Which lines of the entries contain the string "unsqueeze"? Please find them and copy them.

━━━━━ Records for the task ━━━━━

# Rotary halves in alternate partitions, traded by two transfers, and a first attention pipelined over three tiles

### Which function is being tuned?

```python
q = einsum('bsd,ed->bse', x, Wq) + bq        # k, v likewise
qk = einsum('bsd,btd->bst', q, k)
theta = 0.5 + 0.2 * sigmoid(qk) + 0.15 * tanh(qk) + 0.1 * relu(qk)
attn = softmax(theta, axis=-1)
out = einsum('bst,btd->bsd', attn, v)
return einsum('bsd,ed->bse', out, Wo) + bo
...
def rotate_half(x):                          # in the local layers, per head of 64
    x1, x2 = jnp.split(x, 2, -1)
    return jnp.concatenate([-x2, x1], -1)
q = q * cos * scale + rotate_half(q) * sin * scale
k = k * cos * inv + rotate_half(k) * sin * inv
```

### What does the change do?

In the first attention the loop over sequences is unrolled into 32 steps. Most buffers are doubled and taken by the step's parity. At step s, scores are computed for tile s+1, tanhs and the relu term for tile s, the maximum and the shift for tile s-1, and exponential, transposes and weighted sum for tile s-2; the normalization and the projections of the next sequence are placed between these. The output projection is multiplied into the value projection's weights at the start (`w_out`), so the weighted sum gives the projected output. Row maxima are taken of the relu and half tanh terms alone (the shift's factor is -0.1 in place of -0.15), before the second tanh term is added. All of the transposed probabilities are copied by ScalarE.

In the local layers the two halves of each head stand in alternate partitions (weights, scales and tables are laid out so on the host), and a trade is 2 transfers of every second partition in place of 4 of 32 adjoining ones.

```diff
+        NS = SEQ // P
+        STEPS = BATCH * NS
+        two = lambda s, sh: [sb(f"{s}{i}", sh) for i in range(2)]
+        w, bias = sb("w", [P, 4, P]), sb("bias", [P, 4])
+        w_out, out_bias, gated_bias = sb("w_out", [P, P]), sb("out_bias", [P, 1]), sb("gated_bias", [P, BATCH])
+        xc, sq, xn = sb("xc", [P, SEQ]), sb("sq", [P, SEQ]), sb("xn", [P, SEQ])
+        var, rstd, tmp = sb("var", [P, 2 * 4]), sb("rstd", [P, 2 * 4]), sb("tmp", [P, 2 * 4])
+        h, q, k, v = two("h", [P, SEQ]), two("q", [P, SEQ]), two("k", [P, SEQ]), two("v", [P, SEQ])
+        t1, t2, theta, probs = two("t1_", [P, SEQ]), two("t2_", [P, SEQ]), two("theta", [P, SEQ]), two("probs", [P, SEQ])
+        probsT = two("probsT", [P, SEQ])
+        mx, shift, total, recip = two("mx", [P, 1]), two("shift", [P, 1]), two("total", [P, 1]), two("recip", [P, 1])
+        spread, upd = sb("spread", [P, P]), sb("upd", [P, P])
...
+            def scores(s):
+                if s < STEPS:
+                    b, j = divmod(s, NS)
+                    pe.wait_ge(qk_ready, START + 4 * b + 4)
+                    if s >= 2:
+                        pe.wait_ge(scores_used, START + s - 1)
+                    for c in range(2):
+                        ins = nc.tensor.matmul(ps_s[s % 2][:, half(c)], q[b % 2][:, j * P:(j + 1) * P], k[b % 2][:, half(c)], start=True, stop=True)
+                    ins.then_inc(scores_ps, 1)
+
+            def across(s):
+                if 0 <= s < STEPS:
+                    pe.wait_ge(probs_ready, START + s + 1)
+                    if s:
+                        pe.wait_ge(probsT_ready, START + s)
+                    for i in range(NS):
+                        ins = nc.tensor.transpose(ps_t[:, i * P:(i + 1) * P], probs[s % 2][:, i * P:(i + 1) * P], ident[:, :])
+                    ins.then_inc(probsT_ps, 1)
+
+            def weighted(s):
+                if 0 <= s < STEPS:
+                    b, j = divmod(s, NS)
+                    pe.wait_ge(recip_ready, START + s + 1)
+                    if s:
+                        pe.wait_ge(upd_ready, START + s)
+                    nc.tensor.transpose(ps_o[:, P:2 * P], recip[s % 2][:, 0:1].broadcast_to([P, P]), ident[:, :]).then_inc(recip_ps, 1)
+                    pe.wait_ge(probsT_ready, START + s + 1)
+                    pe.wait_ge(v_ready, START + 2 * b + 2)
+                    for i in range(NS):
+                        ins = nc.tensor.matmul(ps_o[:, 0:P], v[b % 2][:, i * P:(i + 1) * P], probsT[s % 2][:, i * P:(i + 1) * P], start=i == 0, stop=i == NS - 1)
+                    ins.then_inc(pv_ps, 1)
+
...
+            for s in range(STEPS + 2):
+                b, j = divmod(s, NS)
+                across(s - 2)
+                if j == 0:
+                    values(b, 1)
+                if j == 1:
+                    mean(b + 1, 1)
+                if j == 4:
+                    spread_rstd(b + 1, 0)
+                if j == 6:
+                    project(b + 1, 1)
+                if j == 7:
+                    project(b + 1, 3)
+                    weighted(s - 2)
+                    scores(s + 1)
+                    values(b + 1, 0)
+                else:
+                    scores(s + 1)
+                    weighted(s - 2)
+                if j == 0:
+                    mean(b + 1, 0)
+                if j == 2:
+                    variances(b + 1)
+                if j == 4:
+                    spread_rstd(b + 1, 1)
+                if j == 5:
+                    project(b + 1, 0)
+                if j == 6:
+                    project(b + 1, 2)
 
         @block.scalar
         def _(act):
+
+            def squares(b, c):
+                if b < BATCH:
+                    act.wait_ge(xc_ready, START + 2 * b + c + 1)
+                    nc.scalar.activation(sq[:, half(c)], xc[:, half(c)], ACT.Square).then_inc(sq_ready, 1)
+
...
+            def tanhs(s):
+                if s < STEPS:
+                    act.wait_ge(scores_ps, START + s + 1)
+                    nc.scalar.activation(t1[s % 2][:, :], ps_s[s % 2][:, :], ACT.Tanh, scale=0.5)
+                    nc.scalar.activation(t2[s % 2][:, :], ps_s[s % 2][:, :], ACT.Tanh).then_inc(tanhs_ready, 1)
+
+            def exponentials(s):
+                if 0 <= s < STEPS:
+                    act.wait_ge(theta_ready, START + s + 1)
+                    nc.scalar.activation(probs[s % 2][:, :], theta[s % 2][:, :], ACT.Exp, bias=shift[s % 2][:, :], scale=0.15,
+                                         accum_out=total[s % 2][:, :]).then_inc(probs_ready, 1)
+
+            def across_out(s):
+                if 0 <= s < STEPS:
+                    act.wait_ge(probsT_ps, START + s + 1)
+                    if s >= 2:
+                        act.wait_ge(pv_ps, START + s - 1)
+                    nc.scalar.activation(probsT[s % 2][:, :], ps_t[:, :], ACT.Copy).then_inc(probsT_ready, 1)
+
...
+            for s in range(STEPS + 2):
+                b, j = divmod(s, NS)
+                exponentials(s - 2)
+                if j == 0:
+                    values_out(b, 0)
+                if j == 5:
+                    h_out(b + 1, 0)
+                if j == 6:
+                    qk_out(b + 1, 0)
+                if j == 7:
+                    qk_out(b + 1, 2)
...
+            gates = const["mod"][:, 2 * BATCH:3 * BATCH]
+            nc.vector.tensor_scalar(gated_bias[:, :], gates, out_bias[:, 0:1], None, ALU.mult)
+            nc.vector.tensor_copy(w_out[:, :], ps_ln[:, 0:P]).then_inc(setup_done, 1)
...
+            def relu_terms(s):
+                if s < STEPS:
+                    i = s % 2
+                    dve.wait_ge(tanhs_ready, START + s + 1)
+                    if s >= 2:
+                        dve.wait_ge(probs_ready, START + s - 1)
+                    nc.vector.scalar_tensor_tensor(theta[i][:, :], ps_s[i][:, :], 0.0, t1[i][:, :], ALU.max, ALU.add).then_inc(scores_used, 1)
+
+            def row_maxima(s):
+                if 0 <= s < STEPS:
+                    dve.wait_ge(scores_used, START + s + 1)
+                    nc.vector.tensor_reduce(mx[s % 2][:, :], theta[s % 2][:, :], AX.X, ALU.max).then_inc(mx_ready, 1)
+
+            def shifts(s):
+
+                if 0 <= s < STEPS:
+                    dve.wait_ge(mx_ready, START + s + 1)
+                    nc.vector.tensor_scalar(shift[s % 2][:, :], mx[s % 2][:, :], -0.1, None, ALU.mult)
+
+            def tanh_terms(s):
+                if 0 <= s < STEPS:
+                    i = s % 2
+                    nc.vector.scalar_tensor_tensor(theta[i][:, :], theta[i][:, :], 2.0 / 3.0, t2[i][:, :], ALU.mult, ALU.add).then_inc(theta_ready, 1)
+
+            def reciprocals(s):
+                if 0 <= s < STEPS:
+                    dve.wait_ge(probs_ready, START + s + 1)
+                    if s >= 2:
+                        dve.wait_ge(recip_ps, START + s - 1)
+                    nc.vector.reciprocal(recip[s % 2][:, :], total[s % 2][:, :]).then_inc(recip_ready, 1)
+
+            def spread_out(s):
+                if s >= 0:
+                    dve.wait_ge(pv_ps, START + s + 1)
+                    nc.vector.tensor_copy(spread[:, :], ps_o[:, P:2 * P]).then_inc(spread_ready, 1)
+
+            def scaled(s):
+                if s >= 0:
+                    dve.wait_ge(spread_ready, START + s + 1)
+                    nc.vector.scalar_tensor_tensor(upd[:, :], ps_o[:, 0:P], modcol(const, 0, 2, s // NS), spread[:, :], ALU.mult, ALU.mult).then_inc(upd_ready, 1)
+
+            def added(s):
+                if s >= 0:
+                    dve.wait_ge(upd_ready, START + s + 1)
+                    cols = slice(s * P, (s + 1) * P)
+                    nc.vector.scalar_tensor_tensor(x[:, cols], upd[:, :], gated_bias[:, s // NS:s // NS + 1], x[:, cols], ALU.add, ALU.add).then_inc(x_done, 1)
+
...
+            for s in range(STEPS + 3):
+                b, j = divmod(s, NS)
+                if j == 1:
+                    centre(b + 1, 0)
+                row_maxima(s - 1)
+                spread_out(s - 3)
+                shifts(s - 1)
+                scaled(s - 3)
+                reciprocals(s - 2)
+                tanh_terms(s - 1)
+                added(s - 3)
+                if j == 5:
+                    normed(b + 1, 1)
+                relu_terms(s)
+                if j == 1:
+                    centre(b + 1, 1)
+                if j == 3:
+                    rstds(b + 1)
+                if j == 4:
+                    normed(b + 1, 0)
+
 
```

━━━━━
━━━━━ Records for the task ━━━━━

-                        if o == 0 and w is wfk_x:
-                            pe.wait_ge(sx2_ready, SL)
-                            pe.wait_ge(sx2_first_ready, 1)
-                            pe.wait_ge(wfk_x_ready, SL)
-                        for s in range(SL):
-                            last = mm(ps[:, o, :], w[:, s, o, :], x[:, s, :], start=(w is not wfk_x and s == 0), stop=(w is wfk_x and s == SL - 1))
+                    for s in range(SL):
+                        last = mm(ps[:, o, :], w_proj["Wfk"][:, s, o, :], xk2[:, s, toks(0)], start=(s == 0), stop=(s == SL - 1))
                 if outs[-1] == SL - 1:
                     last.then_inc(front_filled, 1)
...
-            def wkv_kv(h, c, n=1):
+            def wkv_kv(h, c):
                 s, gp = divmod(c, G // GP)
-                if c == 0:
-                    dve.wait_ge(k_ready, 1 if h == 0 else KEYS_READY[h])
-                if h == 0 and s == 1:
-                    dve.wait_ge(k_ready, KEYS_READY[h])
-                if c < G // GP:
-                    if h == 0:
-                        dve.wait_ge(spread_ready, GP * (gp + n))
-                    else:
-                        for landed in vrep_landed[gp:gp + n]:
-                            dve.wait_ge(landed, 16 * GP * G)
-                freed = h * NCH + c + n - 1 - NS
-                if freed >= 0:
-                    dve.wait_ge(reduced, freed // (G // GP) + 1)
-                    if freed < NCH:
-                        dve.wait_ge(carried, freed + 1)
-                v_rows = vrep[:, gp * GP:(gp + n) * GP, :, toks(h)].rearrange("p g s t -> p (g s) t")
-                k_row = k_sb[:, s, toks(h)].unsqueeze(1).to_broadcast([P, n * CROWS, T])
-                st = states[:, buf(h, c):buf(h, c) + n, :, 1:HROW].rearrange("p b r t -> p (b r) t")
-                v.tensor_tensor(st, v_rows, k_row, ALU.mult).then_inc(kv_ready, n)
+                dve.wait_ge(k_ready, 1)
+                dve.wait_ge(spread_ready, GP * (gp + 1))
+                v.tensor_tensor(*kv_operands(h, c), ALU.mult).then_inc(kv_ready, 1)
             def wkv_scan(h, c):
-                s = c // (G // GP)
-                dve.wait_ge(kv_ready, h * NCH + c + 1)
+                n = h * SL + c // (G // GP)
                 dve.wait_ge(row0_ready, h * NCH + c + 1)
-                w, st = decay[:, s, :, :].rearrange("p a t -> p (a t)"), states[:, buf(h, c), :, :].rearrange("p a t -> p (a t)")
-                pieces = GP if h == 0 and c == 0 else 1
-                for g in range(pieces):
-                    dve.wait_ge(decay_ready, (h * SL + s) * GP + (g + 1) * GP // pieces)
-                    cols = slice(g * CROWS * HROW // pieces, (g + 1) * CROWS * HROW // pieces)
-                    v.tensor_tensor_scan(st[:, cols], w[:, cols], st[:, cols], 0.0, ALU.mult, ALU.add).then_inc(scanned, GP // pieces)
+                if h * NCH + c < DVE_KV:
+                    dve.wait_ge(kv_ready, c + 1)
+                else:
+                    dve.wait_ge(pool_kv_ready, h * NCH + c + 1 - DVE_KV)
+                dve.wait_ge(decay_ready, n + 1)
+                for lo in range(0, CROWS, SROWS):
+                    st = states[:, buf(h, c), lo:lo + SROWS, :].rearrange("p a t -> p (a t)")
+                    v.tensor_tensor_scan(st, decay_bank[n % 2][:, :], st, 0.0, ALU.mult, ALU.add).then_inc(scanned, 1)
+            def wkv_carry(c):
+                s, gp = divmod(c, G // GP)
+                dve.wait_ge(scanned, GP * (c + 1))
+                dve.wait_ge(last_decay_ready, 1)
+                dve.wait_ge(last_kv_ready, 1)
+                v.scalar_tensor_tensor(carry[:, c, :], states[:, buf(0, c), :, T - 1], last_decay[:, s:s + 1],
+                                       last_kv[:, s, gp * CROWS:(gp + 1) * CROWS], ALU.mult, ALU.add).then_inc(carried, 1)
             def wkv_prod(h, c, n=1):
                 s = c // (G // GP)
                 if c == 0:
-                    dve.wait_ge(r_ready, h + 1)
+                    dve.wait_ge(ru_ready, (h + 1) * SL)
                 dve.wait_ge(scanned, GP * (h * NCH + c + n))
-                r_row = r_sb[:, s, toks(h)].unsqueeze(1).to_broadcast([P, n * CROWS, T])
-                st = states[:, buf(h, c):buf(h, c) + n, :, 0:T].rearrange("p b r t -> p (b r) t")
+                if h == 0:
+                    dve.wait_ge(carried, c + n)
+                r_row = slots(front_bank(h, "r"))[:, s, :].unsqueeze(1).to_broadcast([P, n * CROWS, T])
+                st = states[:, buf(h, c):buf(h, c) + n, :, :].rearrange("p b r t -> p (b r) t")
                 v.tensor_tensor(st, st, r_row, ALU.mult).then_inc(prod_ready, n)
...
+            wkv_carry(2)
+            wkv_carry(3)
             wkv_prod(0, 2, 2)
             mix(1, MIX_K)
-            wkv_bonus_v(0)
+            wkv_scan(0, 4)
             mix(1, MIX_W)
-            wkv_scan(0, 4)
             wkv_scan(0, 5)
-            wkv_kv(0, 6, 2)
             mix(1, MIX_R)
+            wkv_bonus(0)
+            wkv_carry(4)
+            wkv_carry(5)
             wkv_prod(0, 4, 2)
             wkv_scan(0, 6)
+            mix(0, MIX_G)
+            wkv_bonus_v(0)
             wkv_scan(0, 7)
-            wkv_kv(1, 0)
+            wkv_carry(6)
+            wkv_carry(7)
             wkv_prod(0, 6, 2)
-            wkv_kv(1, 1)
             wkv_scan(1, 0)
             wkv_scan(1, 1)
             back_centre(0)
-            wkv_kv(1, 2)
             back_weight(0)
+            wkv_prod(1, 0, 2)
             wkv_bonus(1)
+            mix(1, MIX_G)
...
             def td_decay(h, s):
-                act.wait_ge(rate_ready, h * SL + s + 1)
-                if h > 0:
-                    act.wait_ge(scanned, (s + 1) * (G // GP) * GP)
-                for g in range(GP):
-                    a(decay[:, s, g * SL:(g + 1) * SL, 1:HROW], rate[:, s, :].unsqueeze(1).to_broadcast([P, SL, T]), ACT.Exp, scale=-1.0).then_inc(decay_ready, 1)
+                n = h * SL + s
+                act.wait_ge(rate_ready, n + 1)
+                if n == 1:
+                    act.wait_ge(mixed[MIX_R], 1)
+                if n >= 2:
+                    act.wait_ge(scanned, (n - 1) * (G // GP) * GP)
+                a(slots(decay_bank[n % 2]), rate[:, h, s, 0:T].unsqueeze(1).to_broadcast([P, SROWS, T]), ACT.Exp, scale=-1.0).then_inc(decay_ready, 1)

━━━━━

- _Written reply_
-                k_row = k_sb[:, s, toks(h)].unsqueeze(1).to_broadcast([P, n * CROWS, T])
-                r_row = r_sb[:, s, toks(h)].unsqueeze(1).to_broadcast([P, n * CROWS, T])
+                r_row = slots(front_bank(h, "r"))[:, s, :].unsqueeze(1).to_broadcast([P, n * CROWS, T])
-                    a(decay[:, s, g * SL:(g + 1) * SL, 1:HROW], rate[:, s, :].unsqueeze(1).to_broadcast([P, SL, T]), ACT.Exp, scale=-1.0).then_inc(decay_ready, 1)
+                a(slots(decay_bank[n % 2]), rate[:, h, s, 0:T].unsqueeze(1).to_broadcast([P, SROWS, T]), ACT.Exp, scale=-1.0).then_inc(decay_ready, 1)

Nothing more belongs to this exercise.